It has been relatively smooth sailing for the NBA in its bubble down in Orlando so far. Sure, Lou Williams went to a strip club for chicken wings and Richaun Holmes took a few too many steps off campus to also get chicken wings, but otherwise players have gone along with the program. There hasn't been a COVID-19 outbreak. Everyone seems to be getting along. It really couldn't be going much better, and it certainly could be going much worse.
Just because it's worked once (SO FAR) does not mean it would work again, though. Such a hypothetical was thrown out there by NBA Players Association executive director Michelle Roberts, who said if "tomorrow looks like today," then the bubble is the only realistic option to hold the 2020-21 season in full. Via ESPN:
""If tomorrow looks like today, I don't know how we say we can do it differently," Roberts told ESPN in a phone interview Tuesday afternoon. "If tomorrow looks like today, and today we all acknowledge -- and this is not Michele talking, this is the league, together with the PA and our respective experts saying, 'This is the way to do it' -- then that's going to have to be the way to do it.""
Part of what makes this current bubble situation work is that it's only for the most important part of the season: the playoffs. MLB players wanted no part of a full season bubble in Arizona, which obviously ended up being the right call given Arizona is now one of the most-impacted states in the country by coronavirus. But they initially shot it down because an entire season spent in a bubble environment with limited to no access to their family and friends just isn't something anyone will willingly sign up for. Even if it means a season will be held and they are compensated handsomely.

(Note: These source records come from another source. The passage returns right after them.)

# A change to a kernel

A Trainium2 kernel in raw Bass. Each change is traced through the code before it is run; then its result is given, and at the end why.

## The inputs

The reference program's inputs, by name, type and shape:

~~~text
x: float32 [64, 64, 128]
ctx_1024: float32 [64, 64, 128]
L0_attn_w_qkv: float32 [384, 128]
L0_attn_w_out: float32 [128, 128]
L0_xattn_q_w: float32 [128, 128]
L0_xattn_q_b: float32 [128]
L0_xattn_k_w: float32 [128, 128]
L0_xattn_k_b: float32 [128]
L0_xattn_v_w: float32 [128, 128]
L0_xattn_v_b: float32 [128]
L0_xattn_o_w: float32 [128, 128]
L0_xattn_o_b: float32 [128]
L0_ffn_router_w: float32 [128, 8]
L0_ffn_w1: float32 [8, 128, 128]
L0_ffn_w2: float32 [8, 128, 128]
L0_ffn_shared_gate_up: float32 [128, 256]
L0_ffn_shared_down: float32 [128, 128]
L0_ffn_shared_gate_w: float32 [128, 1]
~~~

It's an easier sell to NBA players to tell them they'll only be there for a few months and the opportunity to win a championship as the main sales point. But especially for teams that go deep into the playoffs, coming back from their time holed up in Disney hotels and then being told they're doing the same thing two or three months later will not land well. It just won't. Even if they managed to get enough space to bring in immediate family members for players and staff, the players won't willingly be sequestered away for an 82-game season.

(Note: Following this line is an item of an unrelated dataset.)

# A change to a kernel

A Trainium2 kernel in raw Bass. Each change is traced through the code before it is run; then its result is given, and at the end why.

Thus, the NBA will need to get creative if Roberts is right and the state of the country has not improved enough to hold the season as they would in a normal year. Operating under the assumption that this season will end as scheduled and a bubble successfully prevents an outbreak, it could be re-used, but in a different way than Roberts is suggesting. The league could split the season up into two halves to prevent bubble fatigue. Have all 30 teams show up in Orlando in December, play 41 games over the course of two months, then give everyone a month-long recess, sort of like an extended All-Star break. Come back in early March, play the remaining 41 games until early May, then take another several-week recess before doing the same thing for the playoffs, with the Finals presumably running until early to mid-July.

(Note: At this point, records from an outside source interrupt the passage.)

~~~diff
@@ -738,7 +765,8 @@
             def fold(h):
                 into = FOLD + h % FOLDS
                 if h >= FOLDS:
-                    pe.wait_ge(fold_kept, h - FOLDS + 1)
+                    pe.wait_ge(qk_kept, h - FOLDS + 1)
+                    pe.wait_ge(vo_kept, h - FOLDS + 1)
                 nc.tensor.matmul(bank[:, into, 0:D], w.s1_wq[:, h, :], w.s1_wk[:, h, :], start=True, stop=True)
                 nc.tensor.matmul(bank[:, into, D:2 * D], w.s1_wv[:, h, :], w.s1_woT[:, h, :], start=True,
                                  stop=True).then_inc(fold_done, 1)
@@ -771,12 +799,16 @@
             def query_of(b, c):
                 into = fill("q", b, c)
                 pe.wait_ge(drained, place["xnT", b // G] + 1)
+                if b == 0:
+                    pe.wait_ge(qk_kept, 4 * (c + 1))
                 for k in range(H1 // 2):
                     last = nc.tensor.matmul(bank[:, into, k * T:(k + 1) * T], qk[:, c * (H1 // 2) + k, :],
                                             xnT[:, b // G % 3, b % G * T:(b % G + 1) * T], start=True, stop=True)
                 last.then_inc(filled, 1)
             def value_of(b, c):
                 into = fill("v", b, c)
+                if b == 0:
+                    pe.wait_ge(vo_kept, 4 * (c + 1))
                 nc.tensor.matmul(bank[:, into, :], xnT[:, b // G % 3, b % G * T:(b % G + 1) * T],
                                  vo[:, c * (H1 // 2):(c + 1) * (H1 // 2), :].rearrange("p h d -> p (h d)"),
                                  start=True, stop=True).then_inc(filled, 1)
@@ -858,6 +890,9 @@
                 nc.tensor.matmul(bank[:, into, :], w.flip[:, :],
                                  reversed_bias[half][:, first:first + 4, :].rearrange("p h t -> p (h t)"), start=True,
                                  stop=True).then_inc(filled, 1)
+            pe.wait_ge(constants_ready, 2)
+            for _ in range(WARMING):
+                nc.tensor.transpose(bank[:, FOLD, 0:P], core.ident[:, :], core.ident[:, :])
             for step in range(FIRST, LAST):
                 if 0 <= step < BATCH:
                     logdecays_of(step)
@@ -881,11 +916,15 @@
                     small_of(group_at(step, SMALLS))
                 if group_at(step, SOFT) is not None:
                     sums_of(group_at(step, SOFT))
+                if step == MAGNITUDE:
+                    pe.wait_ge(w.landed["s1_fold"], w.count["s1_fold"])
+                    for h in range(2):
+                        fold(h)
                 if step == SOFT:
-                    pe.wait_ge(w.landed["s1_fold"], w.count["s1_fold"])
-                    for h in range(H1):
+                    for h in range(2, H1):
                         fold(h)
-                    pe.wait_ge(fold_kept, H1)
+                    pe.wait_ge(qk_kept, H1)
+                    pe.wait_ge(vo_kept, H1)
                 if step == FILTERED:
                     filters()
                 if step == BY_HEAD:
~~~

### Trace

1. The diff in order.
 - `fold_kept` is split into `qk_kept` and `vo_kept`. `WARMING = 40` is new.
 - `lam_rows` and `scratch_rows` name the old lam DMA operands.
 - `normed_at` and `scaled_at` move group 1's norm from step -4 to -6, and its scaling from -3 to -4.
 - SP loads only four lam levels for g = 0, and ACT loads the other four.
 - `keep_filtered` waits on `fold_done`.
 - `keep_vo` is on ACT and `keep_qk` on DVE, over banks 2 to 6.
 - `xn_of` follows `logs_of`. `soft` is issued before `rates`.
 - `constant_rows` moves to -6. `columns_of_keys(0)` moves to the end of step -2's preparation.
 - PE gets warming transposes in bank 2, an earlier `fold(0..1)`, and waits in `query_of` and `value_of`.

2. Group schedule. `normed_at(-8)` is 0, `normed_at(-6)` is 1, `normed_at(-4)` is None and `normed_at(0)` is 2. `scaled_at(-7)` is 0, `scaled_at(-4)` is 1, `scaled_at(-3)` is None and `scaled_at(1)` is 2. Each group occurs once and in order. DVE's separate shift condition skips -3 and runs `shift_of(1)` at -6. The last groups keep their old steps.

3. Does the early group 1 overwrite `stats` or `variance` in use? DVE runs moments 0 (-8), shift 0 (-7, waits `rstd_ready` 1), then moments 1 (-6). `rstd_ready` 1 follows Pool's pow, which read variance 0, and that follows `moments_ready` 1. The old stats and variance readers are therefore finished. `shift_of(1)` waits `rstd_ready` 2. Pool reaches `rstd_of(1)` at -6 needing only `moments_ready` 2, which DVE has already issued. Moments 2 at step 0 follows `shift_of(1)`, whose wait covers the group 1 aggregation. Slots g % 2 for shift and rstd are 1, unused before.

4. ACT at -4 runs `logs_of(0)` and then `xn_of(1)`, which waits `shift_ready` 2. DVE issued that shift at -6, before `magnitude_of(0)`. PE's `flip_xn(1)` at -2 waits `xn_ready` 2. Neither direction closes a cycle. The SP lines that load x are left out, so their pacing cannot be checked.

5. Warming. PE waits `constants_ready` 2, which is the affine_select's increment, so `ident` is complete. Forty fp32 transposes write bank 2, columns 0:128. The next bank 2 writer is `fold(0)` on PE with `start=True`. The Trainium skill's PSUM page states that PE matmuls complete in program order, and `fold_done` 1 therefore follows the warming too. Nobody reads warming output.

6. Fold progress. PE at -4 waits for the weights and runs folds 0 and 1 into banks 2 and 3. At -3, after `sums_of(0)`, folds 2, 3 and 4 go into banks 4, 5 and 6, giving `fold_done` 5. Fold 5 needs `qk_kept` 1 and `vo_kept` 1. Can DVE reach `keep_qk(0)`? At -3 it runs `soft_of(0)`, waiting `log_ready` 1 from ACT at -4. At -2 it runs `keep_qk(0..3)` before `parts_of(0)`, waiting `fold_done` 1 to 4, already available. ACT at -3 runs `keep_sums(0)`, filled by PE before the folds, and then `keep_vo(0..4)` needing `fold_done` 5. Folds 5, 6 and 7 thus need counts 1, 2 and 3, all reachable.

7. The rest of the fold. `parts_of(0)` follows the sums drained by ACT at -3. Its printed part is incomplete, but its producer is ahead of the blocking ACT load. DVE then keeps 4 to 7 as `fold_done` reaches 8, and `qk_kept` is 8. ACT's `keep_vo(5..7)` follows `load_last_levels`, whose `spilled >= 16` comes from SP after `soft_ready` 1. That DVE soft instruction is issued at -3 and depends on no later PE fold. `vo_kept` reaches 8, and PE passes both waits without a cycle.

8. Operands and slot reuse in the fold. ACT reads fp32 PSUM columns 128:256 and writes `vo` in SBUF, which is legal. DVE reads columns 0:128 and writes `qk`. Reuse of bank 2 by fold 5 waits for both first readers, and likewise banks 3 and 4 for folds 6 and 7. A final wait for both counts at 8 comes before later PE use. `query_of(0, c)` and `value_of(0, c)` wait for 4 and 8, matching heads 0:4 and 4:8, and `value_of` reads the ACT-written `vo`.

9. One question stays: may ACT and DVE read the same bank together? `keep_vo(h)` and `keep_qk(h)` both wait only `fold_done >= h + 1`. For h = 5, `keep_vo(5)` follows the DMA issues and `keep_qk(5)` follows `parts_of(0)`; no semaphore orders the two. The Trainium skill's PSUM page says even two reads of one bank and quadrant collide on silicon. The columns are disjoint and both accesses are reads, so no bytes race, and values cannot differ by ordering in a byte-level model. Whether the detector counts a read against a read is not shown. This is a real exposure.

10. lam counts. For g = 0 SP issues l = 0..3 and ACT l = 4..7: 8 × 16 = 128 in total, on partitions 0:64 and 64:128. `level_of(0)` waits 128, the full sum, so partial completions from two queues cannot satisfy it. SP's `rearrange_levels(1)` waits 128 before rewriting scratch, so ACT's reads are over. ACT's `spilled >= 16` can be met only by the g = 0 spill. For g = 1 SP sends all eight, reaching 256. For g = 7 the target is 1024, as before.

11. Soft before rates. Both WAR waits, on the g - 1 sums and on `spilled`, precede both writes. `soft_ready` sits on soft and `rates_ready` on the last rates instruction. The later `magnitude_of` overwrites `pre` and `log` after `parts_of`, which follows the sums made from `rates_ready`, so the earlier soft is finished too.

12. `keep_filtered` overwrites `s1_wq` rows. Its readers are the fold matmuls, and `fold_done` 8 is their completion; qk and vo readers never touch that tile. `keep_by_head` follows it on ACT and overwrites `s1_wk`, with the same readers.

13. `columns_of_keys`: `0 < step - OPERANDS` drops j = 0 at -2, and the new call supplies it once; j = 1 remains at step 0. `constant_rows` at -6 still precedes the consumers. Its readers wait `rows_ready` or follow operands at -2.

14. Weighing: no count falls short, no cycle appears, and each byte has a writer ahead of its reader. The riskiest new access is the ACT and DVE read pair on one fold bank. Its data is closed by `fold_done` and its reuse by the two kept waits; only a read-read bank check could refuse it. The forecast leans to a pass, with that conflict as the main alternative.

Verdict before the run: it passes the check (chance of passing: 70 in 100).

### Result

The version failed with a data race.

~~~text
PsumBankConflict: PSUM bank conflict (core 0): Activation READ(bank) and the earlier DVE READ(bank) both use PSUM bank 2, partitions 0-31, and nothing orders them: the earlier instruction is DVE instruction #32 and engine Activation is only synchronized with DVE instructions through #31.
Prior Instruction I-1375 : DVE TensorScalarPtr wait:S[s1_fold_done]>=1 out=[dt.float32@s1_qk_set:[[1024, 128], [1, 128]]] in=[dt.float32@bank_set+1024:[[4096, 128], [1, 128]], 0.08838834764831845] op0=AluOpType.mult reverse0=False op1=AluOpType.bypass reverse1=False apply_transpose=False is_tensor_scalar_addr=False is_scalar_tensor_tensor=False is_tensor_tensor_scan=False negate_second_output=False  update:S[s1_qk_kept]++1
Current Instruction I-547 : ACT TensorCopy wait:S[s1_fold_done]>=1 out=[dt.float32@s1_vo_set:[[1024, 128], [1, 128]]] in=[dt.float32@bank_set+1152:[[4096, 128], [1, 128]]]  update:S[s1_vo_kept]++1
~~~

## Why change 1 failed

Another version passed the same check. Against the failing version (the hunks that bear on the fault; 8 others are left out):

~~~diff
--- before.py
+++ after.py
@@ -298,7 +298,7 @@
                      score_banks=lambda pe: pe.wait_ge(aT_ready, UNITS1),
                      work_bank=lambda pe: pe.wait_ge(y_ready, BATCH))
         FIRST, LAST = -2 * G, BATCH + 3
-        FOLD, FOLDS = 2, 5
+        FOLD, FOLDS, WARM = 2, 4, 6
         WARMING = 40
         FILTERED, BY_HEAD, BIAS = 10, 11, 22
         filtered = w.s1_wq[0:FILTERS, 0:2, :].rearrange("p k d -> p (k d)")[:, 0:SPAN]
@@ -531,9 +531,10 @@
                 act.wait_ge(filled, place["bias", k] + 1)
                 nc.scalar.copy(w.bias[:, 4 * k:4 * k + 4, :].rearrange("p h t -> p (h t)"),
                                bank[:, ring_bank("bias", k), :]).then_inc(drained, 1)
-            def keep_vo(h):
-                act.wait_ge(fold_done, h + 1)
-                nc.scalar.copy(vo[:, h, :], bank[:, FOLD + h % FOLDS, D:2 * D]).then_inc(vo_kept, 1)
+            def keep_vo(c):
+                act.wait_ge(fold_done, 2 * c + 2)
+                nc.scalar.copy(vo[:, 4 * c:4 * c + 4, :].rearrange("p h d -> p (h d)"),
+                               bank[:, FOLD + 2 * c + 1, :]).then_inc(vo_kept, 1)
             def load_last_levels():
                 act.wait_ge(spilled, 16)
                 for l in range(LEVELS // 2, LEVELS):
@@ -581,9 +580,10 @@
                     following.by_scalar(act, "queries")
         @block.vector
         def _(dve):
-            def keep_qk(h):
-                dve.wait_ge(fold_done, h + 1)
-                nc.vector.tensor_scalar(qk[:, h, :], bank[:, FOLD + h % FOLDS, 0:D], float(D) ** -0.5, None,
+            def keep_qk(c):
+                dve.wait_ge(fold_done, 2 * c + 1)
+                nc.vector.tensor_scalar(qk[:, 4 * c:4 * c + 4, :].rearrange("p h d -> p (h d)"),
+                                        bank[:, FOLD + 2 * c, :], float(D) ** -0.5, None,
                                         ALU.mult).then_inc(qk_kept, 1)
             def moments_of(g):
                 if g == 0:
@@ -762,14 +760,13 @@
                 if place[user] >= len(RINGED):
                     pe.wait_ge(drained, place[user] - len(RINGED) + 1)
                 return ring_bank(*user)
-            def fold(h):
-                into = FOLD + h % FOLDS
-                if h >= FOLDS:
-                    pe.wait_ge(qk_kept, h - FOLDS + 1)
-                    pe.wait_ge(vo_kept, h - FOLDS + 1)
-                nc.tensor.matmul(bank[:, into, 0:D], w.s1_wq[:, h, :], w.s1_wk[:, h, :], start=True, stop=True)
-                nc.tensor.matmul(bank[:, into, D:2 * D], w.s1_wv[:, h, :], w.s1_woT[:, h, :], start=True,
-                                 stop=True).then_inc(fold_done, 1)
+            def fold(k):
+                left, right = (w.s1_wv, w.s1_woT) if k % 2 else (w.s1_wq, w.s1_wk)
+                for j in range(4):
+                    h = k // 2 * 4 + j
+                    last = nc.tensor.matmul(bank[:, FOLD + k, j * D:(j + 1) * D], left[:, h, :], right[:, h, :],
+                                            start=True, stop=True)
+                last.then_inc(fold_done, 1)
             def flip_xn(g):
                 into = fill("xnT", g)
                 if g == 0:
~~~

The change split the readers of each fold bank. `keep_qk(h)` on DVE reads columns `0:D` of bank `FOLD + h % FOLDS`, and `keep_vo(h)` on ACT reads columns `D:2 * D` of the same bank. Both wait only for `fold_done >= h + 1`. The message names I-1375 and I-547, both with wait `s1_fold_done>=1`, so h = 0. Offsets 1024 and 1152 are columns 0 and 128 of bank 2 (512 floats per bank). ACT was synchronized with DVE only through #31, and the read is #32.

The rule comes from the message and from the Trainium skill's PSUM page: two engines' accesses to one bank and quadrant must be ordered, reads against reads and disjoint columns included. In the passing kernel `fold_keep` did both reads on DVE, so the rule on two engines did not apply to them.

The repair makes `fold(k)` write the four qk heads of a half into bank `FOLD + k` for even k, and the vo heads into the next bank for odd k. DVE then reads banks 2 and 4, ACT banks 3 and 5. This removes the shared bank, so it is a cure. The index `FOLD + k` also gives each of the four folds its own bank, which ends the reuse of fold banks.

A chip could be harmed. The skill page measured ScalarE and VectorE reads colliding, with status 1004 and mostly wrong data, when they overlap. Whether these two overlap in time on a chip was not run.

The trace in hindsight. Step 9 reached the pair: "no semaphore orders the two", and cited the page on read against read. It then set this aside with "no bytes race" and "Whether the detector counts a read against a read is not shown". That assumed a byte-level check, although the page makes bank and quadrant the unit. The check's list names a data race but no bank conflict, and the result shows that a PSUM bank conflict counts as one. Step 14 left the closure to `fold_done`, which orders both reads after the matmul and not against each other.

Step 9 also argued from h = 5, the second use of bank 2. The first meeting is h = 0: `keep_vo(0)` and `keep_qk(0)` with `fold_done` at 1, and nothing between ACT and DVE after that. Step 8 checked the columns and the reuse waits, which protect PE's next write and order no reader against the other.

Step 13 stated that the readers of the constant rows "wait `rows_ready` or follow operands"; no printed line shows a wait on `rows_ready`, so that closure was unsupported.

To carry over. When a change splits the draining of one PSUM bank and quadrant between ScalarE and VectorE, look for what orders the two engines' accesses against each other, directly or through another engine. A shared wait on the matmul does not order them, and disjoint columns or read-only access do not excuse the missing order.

This would throw off the league's offseason schedule again, but as Roberts appears to recognize, getting things back to "normal" takes a backseat to ensuring everyone's safety and the viability of a full 2020-21 season. It would be mentally exhausting for the players, to be sure. Having their families there would be a requirement for something like this, which seems feasible given teams who make it past the first round of the playoffs in the current bubble can bring immediate family in. But not everyone who plays in the NBA is married and has kids. There are plenty of young guys with a lot of money who want to go out and spend it. Sitting still for a few months in pursuit of a ring is one thing, but the telling a young 20-something with millions in the bank account they have to stay put at Disney for a six-month regular season is something else entirely. This proposed solution addresses that as best as anyone could hope.
The NBA seems the most willing of the major sports leagues to explore every avenue in order to find something resembling an optimal solution. We will all have much, much bigger problems to worry about if the country hasn't gotten a handle on coronavirus come December, but in terms of the problems facing the NBA, people are going to have to think outside the box. How far remains to be seen.